Search code examples
google-cloud-platformgoogle-cloud-spanner

Is it a good idea to have an index on a boolean?


I have a table with a boolean field, IsNew, that indicates whether or not the corresponding entity is new. I want to periodically query for all entities in a particular state. What are the implications of having index on boolean (or enum)? Will it create a hotspot? Any limitations on QPS?


Solution

  • A secondary index is implemented internally as a table that has a primary key based on the declared secondary index key, plus whatever indexed table keys weren't mentioned in the secondary index explicitly. So, say you have a table like this:

    CREATE TABLE UserThings (
      UserId INT64 NOT NULL,
      ThingId INT64 NOT NULL,
      ...
      IsNew BOOL NOT NULL,
      ...
    ) PRIMARY KEY(UserId, ThingId), ...
    

    And you create an index like this:

    CREATE INDEX UserThingsByIsNew ON UserThings(IsNew, ThingId)
    

    That'll create an internal table that looks something like this:

    CREATE TABLE UserThingsByStatus_Index (
      IsNew BOOL,
      ThingId INT64 NOT NULL,
      UserId INT64 NOT NULL,
    ) PRIMARY KEY(new, ThingId, UserId), ...
    

    So, when you update rows of UserThings to change the value of the IsNew column, it will delete the old row in UserThingsByIsNew_Index, and insert an additional row. This will tend to create a lot of churn in the index if the IsNew value of rows is changing at a high frequency. This might not be a problem at all, but you will only really know by testing your scenario under a real-world workload for a sustained time.
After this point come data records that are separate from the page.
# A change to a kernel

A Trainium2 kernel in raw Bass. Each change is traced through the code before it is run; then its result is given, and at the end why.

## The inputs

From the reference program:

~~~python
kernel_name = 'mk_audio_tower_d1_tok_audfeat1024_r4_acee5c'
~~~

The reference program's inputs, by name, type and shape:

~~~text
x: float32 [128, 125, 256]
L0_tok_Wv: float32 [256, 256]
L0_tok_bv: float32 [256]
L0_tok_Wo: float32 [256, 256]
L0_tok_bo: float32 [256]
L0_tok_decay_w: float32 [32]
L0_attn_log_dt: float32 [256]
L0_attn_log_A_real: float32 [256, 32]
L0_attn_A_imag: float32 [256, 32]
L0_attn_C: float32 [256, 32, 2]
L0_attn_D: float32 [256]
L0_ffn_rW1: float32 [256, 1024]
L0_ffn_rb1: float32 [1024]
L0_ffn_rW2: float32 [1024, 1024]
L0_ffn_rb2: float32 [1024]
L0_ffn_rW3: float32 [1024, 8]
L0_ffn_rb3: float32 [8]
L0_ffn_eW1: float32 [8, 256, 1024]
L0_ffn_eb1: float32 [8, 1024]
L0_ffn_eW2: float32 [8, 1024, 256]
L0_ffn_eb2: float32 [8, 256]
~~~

    If you don't update the IsNew field of entities too frequently, then you probably won't have any hot-spotting problems. That's why I mentioned earlier that Cloud Spanner also appends the original table keys to the keys of the index: assuming that your original table rows are well-distributed by the table's keys, then the portion of the index for IsNew=true and IsNew=false, respectively, will have a similar distribution, and shouldn't cause a hotspot.